Free Ocean CO2 Enrichment (FOCE) is a technology facilitating studies of the consequences of ocean acidification for marine organisms and communities by enabling the precise control of CO2 enrichment within in situ, partially open, experimental enclosures. Current FOCE systems control experimental CO2 perturbations by real-time monitoring of differences in seawater pH between treatment (i.e. high-CO2) and control (i.e. ambient) seawater within experimental enclosures.
European Multidisciplinary Seafloor and water-column Observatory (EMSO) is a large-scale European distributed Research Infrastructure for ocean observation, enabling real-time interactive long term monitoring of ocean processes. EMSO allows study of the interaction between the geosphere, the biosphere, the hydrosphere, and the lithosphere; including natural hazards, climate change, and marine ecosystems. EMSO nodes have been deployed at key sites in European seas, starting from the Arctic, through the Atlantic and Mediterranean, to the Black Sea.
Ocean Networks Canada is a world-leading research and ocean observing facility hosted and owned by the University of Victoria, and managed by the not-for profit ONC Society.
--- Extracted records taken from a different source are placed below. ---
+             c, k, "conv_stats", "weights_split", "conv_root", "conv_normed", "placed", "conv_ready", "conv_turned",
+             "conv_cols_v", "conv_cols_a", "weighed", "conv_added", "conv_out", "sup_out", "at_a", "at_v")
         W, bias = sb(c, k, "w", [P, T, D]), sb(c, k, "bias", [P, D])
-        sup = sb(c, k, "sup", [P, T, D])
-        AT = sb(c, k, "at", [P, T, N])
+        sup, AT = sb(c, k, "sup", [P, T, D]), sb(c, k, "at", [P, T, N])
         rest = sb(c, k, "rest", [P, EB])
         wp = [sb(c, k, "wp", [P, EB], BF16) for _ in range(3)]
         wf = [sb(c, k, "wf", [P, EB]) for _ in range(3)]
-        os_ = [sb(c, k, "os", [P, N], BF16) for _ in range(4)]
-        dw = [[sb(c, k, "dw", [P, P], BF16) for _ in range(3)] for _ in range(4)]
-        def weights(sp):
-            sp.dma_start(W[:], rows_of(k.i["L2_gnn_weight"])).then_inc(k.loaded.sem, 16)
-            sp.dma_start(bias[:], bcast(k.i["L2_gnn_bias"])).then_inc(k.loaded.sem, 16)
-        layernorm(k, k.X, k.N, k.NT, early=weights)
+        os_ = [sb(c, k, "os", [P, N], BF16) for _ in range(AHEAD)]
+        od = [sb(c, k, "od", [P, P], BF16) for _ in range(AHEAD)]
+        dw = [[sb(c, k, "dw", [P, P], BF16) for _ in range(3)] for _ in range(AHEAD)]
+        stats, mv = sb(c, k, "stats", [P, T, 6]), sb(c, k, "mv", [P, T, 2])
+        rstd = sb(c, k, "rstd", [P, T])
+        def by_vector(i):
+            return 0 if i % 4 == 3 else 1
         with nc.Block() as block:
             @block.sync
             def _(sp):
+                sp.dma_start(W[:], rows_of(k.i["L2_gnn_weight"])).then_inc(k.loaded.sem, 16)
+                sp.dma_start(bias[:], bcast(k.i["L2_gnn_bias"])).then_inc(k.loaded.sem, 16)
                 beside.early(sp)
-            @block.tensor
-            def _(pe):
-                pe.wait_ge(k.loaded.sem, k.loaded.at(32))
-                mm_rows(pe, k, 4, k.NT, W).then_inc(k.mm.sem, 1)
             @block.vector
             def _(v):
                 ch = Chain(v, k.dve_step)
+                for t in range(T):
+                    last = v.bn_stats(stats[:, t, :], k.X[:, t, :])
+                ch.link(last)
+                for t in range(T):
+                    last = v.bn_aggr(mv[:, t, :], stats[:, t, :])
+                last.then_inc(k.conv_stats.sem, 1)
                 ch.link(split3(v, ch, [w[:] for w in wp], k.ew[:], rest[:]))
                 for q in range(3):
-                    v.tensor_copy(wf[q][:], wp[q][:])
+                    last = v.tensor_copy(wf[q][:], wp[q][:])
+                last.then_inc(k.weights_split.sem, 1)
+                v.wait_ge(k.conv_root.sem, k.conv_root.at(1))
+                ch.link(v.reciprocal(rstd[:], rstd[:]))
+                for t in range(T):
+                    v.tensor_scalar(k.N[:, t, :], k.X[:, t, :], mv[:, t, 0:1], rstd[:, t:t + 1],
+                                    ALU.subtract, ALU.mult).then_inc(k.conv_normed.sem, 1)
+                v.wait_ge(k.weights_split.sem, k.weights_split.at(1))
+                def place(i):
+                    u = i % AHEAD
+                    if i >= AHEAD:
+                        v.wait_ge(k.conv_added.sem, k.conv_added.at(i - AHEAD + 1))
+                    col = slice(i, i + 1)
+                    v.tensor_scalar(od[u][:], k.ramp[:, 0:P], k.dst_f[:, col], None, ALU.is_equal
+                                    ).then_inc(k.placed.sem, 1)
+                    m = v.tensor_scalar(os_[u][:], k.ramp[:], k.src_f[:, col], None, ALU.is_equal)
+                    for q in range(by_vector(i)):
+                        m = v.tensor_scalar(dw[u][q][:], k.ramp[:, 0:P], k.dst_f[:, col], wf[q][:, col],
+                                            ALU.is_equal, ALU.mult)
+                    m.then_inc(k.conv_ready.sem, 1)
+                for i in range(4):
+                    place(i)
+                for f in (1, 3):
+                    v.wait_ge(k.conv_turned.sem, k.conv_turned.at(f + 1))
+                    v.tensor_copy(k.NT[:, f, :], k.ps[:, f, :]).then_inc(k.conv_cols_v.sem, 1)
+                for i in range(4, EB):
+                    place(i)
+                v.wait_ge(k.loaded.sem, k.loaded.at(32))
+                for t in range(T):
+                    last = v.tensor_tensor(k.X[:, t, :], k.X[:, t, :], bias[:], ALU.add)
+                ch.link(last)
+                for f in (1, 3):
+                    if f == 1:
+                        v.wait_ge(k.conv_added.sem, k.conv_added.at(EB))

ONC operates unparalleled observatories in the deep ocean and coastal waters of Canada’s three coasts–the Arctic, the Pacific and the Atlantic–gathering biological, chemical, geological and physical data to drive solutions for science, industry and society. ONC operates the NEPTUNE and VENUS cabled ocean observatories in the northeast Pacific Ocean and the Salish Sea. Additionally, Ocean Networks Canada operates smaller community-based observatories offshore from Cambridge Bay, Nunavut., Campbell River, Kitamaat Village and Digby Island. These observatories collect data on physical, chemical, biological, and geological aspects of the ocean over long time periods. As with other ocean observatories such as ESONET, Ocean Observatories Initiative, MACHO and DONET, scientific instruments connected to Ocean Networks Canada are operated remotely and provide continuous streams of freely available data to researchers and the public. Over 200 gigabytes of data are collected every day.
The National Science Foundation's (NSF) Ocean Observatories Initiative (OOI) Regional Scale Nodes (RSN) component is an electro-optically cabled underwater observatory that directly connects to the global Internet. It is the largest cable-linked seabed observatory in the world, and also the first of its kind in the United States.